May 2, 1965 - Defense officials do not like the terminology, but they readily concede that Vietnam has given the U.S. armed forces a “laboratory for war.”

Tactical theories are being tried, men trained, and weapons tested. Each military service is involved.

Officials hesitate to discuss Vietnam as a military proving ground because they fear it might be taken out of context — the Spanish Civil War 30 years ago was regarded by military experts as the Nazis’ laboratory for World War II.

Nevertheless, military and civilian teams among American military advisers and combat men in South Vietnam file extensive “after-action reports.” These reports, studied in Saigon, are sent back to the Pentagon, to the various military headquarters and development units, and to military schools and training commands.

“Shortly after the Kennedy Administration took office,” one officer recalled, “there was a terrific concentration throughout the armed forces on study of guerrilla warfare tactics. We were told to read the works of Mao Tse-Tung and Che Guevara, to look up the records of our own Indian wars and to study reams of material on the wars in French Indochina and Malaya.”

But the officer said that combat had modified many of the conclusions drawn from the Chinese and Cuban tracts on revolution and guerrilla warfare and from the accounts of earlier unsuccessful and successful counter-insurgency work. 

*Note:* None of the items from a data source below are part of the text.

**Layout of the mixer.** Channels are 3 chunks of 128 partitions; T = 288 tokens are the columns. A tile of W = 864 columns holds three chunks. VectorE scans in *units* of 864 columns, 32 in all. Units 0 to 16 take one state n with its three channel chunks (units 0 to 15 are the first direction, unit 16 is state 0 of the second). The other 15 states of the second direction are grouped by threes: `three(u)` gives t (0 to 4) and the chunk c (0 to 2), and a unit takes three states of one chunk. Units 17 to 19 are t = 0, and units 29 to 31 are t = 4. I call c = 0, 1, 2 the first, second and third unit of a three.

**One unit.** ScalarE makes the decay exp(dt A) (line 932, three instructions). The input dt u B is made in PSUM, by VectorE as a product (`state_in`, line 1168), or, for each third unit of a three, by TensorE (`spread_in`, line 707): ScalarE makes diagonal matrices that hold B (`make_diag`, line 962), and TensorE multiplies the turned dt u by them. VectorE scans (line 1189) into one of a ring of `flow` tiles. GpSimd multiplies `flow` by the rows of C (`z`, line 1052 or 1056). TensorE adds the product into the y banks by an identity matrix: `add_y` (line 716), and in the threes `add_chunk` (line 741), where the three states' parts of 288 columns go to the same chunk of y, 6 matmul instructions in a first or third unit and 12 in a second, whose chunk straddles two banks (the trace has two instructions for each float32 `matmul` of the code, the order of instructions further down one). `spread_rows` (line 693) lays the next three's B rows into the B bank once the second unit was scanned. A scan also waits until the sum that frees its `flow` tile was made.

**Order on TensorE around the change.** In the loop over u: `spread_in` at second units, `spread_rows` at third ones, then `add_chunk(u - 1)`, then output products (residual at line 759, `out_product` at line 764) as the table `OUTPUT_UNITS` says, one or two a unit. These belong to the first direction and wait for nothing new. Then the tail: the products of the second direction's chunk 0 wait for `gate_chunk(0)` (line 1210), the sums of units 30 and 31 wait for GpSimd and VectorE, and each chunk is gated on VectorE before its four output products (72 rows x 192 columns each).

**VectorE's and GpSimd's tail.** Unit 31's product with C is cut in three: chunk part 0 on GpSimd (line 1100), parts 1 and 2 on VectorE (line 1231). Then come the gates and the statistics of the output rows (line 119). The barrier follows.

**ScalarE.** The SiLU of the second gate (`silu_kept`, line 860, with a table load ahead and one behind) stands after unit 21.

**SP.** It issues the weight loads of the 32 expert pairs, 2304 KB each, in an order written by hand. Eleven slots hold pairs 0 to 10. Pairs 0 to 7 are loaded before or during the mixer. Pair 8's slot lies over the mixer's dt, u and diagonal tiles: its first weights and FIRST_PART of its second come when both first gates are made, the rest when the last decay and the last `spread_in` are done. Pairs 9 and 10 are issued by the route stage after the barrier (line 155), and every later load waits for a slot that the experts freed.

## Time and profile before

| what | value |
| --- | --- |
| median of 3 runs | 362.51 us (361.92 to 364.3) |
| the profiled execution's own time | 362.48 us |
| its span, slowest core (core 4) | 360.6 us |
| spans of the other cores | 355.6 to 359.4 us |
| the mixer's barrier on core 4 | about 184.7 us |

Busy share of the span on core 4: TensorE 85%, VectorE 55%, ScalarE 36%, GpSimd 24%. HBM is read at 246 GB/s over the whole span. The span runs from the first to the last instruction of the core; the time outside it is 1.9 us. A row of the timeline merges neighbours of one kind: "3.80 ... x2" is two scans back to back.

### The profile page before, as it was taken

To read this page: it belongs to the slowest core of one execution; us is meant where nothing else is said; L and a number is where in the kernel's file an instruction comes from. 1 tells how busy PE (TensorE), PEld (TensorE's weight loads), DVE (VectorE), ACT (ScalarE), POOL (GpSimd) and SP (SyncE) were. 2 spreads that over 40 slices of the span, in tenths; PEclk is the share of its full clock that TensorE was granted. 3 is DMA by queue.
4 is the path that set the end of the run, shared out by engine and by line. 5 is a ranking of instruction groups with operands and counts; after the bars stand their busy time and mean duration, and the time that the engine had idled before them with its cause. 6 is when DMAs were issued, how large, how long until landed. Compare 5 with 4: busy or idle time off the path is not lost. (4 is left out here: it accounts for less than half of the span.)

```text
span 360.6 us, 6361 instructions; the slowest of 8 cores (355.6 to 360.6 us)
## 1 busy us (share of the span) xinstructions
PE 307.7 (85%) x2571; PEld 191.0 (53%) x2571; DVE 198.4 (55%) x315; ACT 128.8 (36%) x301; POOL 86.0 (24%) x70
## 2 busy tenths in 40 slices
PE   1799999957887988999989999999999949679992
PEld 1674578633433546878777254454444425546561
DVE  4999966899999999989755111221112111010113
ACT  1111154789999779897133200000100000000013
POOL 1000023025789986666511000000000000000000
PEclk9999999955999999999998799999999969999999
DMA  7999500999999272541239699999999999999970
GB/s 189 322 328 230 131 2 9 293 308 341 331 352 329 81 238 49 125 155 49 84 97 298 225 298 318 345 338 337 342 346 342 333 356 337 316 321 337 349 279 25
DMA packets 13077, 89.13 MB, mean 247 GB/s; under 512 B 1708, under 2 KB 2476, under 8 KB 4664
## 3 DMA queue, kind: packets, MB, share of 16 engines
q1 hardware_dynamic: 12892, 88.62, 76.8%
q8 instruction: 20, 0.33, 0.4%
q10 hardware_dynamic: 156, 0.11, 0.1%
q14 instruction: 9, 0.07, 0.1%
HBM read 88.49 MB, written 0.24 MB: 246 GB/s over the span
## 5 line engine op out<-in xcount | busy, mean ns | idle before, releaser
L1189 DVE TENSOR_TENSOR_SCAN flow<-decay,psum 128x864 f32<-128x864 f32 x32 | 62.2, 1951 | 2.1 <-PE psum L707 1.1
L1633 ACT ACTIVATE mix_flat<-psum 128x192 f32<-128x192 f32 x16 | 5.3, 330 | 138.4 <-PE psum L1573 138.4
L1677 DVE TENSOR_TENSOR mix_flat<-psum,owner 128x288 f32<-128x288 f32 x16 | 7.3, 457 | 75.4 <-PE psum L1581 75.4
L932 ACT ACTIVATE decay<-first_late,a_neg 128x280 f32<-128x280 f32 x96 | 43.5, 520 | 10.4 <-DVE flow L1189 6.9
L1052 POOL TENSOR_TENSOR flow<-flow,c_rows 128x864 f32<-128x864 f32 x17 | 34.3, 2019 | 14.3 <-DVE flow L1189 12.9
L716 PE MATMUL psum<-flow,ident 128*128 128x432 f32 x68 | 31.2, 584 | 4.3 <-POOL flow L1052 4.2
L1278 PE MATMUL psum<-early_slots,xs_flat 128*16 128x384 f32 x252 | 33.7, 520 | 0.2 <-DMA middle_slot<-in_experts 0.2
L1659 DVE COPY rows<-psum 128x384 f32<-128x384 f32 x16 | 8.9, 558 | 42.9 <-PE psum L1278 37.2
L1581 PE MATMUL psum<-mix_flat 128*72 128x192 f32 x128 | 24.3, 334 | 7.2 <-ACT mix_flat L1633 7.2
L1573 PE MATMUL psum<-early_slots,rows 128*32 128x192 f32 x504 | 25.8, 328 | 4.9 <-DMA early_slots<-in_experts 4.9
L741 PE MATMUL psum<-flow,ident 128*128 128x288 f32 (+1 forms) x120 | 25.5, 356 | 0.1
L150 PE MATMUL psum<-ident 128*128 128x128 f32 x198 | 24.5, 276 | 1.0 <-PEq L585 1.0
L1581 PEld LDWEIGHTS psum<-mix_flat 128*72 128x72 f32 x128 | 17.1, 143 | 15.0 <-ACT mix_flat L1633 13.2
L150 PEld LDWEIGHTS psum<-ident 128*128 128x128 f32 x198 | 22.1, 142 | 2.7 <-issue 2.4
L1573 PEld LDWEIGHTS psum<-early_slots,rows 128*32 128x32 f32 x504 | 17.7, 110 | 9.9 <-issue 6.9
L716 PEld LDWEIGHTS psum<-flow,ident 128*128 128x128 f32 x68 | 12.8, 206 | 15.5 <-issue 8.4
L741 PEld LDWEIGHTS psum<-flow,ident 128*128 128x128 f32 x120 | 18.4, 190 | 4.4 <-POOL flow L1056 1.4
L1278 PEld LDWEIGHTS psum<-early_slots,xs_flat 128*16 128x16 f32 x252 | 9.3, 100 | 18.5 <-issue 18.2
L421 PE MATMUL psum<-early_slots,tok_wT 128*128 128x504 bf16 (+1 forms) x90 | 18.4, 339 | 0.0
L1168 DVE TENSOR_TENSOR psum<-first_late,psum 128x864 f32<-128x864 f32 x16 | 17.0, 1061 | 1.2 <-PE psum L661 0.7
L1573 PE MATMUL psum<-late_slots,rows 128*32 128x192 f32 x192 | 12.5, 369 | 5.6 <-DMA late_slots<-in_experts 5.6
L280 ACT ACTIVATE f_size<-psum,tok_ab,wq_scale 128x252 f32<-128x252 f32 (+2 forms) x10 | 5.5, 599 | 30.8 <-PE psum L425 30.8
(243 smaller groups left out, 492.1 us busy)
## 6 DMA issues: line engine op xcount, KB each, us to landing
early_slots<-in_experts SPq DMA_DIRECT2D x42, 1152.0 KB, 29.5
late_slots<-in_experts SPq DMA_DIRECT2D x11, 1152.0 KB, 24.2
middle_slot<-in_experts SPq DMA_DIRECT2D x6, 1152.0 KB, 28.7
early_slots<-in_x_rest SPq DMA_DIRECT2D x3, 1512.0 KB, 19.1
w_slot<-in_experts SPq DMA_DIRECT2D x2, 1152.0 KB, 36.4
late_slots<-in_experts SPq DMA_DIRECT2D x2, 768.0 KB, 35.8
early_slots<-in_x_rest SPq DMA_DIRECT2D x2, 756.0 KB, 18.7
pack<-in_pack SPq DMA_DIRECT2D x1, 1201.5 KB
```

“Once again, we have found that experience is the best teacher,” he said. 

Many weapons, designed for World War II or Korea, have been modified on the basis of experience, and many are “gimmicks.”Among the gimmicks is the “Lazy Dog.” This is a drum of steel pellets dropped from a plane that explodes at 6,000 feet. The pellets have a buckshot effect against men and equipment when they reach the ground.

A similar but more powerful weapon is the CBU, for Cluster Bomblet Unit. Small fragmentation bombs are released from a drum against guerrilla units in the jungle. 

For the most part, however, ordinary equipment has been modified for use in Vietnam. One of the most important examples is the arming of helicopters with machine guns and rockets and the similar arming of the T-28 jet trainer.

Other unusual military measures include the spreading of defoliant and the occasional use of tear gas and nausea gas.